How is the reading going? Do you prefer the Mowgli stories or the non-Mowgli stories?

“Tiger! Tiger!”

Last time we saw Mowgli, he was being kidnapped by monkeys or being kicked out of his pack. While he showed resourcefulness in the previous two stories, in “Tiger! Tiger!” Mowgli appears as much more confident and in control of his situation than before. He’s still like, what, ten years old? “Mowgli made it very clear to the children with him that he was the master.” I’m too scared to meet this kid as a grown-up. Raised by beasts that live by the survival of the strongest, Mowgli “did not know his own strength in the least” until he is faced with other human kids his age.

Mowgli is portrayed as smarter and stronger than the other humans in this story, but he is also more creative than the animals. Mowgli knows how important communication and language is to wielding power – “What is the good of a man if he does not understand man’s talk? Now I am as silly and dumb as a man would be with us in the jungle. I must learn their talk.” So he does, and then he can talk to both animals and humans, but is accepted by neither – he’s already been kicked out of the wolf pack and by the end of this story, he’s kicked out of the village, even though he’s good at his job and kills a tiger. “They are not unlike the Pack, these brothers of thine,” says Akela, who has also been exiled from his people and might be a tad bitter about it.

The human villagers are very superstitious, and this leads them to judge and ultimately reject Mowgli. But I wonder, is their superstition any better or worse than the animals’ ruthless Jungle Law? I’m not sure. Mowgli doesn’t understand the caste system that the villagers live by, but the animals seem to have a caste system of their own: for example, the divisions between predators and prey, and the outcast Monkey People. The People of the Jungle have a very strict hierarchy that keeps each animal in its proper place, very similar to the human castes, and are extremely uninterested in democracy of any kind. Bagheera and Akela, at the end of the story, are observing that the Pack isn’t doing so well now that it’s every wolf for himself; Bagheera comments: “Not for nothing are ye called the Free People. Ye fought for freedom, and it is yours. Eat it, O Wolves.” Yikes.

So far we’ve seen two actual females in this book: foster mom Messua plays a small role in this story, and comes across as a human parallel to Raksha. Both of these moms love Mowgli even though they didn’t give birth to him, which is awesome, but it would be great if there were more ladies. Bagheera and Baloo aren’t really present in this story; instead Grey Brother and Akela are Mowgli’s partners in crime. They are the only ones that appear on equal footing with Mowgli, rather than the adult villagers, the child herders, or the cattle, who are used as pawns in the fight against Shere Khan.

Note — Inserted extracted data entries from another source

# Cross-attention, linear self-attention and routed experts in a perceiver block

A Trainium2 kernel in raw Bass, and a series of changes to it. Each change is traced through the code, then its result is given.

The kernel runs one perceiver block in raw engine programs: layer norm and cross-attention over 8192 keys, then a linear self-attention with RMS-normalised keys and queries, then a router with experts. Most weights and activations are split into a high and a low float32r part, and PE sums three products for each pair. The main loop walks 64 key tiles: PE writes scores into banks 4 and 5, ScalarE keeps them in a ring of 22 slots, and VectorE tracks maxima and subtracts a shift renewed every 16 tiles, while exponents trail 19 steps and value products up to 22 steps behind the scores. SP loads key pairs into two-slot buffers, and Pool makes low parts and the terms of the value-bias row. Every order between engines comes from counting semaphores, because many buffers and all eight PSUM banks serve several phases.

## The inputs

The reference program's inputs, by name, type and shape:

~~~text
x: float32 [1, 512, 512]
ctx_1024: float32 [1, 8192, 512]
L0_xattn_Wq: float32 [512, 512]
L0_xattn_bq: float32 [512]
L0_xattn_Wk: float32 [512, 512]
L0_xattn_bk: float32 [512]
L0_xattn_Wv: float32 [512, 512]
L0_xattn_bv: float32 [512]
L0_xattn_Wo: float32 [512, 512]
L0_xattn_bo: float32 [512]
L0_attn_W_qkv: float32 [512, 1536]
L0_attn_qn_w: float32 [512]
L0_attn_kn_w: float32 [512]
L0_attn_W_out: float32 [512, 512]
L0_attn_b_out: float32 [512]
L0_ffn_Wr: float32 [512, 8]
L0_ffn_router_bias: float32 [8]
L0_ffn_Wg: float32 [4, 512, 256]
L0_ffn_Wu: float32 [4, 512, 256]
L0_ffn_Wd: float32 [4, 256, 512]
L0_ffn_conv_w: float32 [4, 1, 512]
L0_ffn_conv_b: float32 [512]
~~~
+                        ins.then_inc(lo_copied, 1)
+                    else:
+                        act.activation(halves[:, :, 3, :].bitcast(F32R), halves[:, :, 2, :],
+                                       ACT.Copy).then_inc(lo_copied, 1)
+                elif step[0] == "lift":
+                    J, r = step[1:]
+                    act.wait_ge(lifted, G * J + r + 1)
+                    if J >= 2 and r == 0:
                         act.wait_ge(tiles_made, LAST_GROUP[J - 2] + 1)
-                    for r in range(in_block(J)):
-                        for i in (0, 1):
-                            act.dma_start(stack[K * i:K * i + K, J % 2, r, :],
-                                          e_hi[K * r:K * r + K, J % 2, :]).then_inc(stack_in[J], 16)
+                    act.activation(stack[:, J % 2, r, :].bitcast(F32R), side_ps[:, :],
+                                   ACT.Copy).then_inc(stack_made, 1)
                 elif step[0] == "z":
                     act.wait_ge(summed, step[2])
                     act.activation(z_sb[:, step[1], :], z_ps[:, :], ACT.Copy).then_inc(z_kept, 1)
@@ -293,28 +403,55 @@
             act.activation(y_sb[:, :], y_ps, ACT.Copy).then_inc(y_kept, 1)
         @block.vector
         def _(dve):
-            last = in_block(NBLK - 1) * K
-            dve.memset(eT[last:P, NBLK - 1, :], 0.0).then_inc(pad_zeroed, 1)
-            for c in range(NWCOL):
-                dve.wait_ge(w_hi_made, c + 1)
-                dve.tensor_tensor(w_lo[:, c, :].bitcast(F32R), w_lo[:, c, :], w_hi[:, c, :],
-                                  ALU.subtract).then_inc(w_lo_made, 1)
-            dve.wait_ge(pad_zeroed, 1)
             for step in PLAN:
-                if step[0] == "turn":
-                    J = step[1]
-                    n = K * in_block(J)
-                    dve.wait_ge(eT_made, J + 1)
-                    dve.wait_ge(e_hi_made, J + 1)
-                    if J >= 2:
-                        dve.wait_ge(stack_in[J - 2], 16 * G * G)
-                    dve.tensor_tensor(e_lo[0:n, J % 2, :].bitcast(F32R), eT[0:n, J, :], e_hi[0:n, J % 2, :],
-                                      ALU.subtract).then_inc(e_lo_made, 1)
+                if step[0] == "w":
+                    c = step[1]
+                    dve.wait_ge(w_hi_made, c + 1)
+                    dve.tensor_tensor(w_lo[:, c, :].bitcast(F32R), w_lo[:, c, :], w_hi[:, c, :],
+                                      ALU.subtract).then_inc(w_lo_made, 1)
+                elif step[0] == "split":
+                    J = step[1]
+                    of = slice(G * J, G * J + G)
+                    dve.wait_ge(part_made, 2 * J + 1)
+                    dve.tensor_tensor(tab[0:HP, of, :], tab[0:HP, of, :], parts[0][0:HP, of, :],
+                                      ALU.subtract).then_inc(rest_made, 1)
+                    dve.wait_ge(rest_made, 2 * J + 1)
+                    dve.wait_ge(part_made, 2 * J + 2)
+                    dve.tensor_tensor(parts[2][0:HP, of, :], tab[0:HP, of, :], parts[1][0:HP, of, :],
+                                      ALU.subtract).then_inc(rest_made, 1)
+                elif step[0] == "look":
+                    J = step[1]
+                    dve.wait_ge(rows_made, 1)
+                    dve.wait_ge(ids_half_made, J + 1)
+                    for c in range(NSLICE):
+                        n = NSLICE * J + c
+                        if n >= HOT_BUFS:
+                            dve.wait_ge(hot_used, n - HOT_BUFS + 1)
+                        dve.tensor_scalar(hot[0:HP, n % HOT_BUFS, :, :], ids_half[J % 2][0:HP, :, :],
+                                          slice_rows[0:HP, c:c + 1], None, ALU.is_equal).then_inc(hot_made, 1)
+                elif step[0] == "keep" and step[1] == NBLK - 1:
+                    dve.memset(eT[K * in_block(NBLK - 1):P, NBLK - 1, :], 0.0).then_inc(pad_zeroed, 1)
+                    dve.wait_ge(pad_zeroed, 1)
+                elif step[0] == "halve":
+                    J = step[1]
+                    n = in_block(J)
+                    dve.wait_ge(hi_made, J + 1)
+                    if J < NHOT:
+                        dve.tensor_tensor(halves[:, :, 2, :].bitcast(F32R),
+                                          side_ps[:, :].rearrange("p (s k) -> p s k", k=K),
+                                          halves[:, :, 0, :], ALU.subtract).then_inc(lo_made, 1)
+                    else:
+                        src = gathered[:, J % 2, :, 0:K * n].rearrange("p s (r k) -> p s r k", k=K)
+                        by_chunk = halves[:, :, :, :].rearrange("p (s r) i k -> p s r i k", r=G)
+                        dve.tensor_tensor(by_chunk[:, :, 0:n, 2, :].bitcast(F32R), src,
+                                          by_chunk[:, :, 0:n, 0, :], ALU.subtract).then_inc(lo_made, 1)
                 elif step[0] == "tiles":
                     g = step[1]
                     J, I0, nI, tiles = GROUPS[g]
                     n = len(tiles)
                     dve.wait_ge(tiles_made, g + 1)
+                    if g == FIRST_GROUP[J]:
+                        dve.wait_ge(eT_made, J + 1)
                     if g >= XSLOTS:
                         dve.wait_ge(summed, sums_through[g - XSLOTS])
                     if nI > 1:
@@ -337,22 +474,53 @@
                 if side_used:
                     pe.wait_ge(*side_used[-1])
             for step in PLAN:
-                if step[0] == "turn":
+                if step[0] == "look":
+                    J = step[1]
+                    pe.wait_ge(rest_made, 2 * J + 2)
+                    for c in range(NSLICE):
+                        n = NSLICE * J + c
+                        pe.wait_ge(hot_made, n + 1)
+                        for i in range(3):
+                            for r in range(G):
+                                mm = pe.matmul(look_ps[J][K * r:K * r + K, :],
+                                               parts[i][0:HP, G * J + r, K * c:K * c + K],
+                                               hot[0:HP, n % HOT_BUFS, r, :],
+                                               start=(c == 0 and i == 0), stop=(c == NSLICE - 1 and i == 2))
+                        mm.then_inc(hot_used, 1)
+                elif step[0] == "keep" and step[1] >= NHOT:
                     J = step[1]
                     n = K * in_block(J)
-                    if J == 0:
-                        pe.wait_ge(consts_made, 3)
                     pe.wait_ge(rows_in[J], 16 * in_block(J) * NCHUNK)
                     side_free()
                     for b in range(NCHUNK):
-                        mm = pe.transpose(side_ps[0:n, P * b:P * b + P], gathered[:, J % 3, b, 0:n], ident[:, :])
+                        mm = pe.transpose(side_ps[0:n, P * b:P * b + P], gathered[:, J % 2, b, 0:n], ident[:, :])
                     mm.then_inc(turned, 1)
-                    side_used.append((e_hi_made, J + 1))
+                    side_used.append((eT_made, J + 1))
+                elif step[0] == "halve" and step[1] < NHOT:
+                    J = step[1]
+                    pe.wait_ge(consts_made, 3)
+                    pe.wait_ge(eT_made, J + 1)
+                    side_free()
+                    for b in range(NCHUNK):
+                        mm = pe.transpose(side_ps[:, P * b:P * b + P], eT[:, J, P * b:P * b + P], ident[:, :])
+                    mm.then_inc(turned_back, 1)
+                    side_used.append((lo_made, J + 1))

Shere Khan’s death was really abrupt, but it seems to be real, since Mowgli has his skin and everything. Again, I find it strange that Shere Khan is always portrayed as a frightening and powerful villain in the adaptations of the book, whereas in these stories Mowgli almost always has the upper hand on the tiger. I mean, Shere Khan doesn’t even have hands.

giphy (38).gif

What’s next for Mowgli now that he’s defeated his enemy? I’m curious to find out.

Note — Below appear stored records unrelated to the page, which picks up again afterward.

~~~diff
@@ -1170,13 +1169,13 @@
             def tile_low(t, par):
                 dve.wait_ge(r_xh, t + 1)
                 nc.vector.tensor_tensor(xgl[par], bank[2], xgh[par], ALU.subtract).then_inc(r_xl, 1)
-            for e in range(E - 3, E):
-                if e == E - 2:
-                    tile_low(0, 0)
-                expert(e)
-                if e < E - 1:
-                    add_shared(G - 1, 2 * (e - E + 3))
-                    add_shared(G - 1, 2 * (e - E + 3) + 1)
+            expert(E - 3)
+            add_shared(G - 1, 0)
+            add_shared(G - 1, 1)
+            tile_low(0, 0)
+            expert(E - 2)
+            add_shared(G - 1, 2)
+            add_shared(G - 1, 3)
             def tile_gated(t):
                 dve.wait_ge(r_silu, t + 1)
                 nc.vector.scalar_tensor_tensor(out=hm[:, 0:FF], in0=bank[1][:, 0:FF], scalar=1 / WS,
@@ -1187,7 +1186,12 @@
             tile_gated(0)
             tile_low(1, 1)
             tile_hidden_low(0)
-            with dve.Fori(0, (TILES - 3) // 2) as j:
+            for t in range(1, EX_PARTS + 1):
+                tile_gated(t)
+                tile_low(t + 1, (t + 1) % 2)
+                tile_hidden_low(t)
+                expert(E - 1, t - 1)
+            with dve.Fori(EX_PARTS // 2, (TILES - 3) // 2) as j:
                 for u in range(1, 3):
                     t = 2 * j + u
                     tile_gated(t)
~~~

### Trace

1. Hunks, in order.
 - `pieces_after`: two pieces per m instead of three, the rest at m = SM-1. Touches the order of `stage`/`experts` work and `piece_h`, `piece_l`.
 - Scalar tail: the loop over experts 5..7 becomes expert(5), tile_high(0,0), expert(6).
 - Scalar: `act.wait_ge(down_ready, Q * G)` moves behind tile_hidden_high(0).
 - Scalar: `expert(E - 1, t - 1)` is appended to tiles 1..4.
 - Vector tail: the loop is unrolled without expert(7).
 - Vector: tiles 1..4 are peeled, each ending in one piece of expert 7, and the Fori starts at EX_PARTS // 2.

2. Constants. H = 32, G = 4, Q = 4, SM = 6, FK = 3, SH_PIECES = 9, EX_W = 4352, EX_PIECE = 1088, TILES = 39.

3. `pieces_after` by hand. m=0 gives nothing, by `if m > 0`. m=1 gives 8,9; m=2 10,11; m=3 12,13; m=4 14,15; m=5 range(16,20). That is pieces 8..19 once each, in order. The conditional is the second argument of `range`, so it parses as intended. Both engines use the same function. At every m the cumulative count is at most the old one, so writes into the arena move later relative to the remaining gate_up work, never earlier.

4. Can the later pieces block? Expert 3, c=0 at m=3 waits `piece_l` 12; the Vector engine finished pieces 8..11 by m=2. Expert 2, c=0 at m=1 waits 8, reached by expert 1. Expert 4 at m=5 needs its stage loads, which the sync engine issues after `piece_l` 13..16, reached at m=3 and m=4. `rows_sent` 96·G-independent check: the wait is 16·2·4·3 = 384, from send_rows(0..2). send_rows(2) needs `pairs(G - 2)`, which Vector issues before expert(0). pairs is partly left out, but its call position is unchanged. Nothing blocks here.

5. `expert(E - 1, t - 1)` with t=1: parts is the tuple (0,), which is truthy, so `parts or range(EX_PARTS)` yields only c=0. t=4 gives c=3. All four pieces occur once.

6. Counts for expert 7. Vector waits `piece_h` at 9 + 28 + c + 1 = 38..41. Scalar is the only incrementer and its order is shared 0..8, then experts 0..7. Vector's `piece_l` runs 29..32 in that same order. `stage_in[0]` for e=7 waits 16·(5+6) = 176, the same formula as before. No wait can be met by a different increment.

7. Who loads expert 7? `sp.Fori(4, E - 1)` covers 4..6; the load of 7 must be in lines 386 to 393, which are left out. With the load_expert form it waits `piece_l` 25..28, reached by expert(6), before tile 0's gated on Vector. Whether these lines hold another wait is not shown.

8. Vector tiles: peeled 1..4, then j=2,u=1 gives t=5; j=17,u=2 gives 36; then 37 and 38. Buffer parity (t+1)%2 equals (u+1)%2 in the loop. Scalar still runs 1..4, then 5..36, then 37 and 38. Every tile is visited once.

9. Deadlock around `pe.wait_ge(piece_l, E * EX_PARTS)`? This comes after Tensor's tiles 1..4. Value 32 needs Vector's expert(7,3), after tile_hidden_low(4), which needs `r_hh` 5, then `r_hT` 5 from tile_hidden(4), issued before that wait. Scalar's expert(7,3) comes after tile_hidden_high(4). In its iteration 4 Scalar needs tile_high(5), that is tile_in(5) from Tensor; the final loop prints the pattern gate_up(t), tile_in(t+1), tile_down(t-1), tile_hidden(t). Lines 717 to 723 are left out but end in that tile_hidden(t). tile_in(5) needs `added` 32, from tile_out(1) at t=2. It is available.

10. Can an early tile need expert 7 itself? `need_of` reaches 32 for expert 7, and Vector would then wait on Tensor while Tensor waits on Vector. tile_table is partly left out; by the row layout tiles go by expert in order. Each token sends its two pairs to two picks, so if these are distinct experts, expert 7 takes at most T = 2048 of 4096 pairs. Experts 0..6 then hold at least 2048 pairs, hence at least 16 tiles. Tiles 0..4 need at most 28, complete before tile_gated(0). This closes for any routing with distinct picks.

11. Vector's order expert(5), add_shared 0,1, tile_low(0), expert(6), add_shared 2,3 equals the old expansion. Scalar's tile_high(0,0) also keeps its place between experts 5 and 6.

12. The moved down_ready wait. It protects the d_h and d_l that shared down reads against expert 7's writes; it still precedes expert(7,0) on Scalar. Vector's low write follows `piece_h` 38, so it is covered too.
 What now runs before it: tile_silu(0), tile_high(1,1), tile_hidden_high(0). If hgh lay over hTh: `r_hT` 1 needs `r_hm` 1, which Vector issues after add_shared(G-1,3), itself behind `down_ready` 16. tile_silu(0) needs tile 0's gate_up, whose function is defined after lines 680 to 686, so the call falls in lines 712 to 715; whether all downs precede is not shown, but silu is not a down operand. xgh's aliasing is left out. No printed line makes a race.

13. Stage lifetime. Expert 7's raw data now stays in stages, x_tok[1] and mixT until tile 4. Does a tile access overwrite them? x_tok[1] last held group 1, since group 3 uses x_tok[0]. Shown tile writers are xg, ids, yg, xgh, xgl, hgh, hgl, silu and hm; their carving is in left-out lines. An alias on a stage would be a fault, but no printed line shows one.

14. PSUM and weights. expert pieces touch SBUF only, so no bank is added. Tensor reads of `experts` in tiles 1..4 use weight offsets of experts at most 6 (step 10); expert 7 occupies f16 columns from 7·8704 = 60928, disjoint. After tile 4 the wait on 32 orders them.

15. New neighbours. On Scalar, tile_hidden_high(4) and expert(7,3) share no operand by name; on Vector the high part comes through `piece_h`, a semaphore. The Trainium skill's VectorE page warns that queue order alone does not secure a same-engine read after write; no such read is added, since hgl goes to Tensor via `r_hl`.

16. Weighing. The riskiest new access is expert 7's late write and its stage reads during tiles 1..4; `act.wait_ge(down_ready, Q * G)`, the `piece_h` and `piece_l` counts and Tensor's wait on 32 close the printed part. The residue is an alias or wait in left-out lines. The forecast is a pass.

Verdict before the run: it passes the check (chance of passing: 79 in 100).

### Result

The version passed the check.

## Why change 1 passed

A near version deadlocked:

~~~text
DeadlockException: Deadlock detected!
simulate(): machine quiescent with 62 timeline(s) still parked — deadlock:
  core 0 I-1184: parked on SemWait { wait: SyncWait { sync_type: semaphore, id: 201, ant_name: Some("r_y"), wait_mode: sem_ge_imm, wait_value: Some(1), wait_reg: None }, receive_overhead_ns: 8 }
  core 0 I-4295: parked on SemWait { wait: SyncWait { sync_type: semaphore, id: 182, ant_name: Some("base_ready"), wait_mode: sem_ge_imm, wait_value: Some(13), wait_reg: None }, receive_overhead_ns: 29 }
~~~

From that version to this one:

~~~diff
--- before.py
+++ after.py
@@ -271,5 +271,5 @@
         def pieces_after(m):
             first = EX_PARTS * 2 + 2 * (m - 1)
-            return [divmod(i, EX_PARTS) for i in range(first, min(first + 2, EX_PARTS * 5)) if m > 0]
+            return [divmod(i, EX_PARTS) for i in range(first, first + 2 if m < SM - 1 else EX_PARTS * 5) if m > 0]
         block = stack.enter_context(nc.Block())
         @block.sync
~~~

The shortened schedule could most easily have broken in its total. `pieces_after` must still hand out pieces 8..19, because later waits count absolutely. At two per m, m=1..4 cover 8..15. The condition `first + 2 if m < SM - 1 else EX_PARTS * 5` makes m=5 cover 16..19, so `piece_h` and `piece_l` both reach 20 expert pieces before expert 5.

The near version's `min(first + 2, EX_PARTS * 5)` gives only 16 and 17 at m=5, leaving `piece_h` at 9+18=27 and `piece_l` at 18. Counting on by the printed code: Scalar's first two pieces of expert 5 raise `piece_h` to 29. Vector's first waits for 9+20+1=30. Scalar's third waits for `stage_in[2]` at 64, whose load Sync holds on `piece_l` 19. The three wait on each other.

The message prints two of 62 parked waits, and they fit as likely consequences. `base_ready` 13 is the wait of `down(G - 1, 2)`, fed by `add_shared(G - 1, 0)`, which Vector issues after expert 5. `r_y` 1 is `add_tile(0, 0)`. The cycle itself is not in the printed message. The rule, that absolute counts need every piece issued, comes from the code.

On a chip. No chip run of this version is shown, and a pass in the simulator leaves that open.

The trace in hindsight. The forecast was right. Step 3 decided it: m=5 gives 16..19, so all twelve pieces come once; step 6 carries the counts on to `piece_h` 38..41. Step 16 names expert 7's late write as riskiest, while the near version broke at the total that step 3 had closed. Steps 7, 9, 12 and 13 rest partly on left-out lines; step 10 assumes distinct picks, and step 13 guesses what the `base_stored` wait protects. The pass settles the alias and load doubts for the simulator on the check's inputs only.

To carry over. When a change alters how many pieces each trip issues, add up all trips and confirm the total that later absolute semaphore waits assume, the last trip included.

Related poem: “The Tyger” by William Blake

“Mowgli’s Song”

I really like this song. It’s a perfect example of oral storytelling – boastful, legend-making, emotional and evocative. We just read the story of Mowgli killing Shere-Khan, and here’s another version of it that is just as true but more poetic, just as victorious and just as sad. I like how it emphasizes Mowgli’s realization that he is part of two different worlds and therefore “I am two Mowglis,” while at the same time acknowledging that he isn’t entirely sure what that means for him.

“The White Seal”




And here we have the first non-Mowgli story. Despite the fact Mowgli is nowhere to be seen and we’re in the middle of the ocean, the white seal has a lot in common with Mowgli. Kotick wants to help his people survive, just like Mowgli, but Kotick’s people a) don’t want help, they’re fine, thank you very much and b) don’t trust Kotick. Kotick stands out, just like Mowgli. Kotick becomes an expert on the ocean and how to survive it, just like Mowgli and the jungle. Kotick has to leave his people for months at a time every year so that he can find a place for them to be safe – not quite like Mowgli being exiled, but there’s still a separation, an emphasis on Kotick being an outsider.

“There never has been such a thing in the world as a white seal.”

“I can’t help that,” said Matkah; “there’s going to be now.”

Other similarities to the Mowgli stories:

  • “the Rules of the Beach” rather than the Law of the Jungle
  • the only speaking female for is Kotick’s mom SERIOUSLY WHERE ARE ALL THE GIRLS

Anyway, I liked this story for the most part, especially the ocean-exploration aspect of it. I liked watching Kotick learn everything there is to know about the ocean, including swimming: “Little seals can no more swim than little children, but they are unhappy till they learn.” Kotick becomes an expert, but not without lots of swimming and exploring. “Matkah told him he was learning the “feel of the water,” and that tingly, prickly feelings meant bad weather coming…”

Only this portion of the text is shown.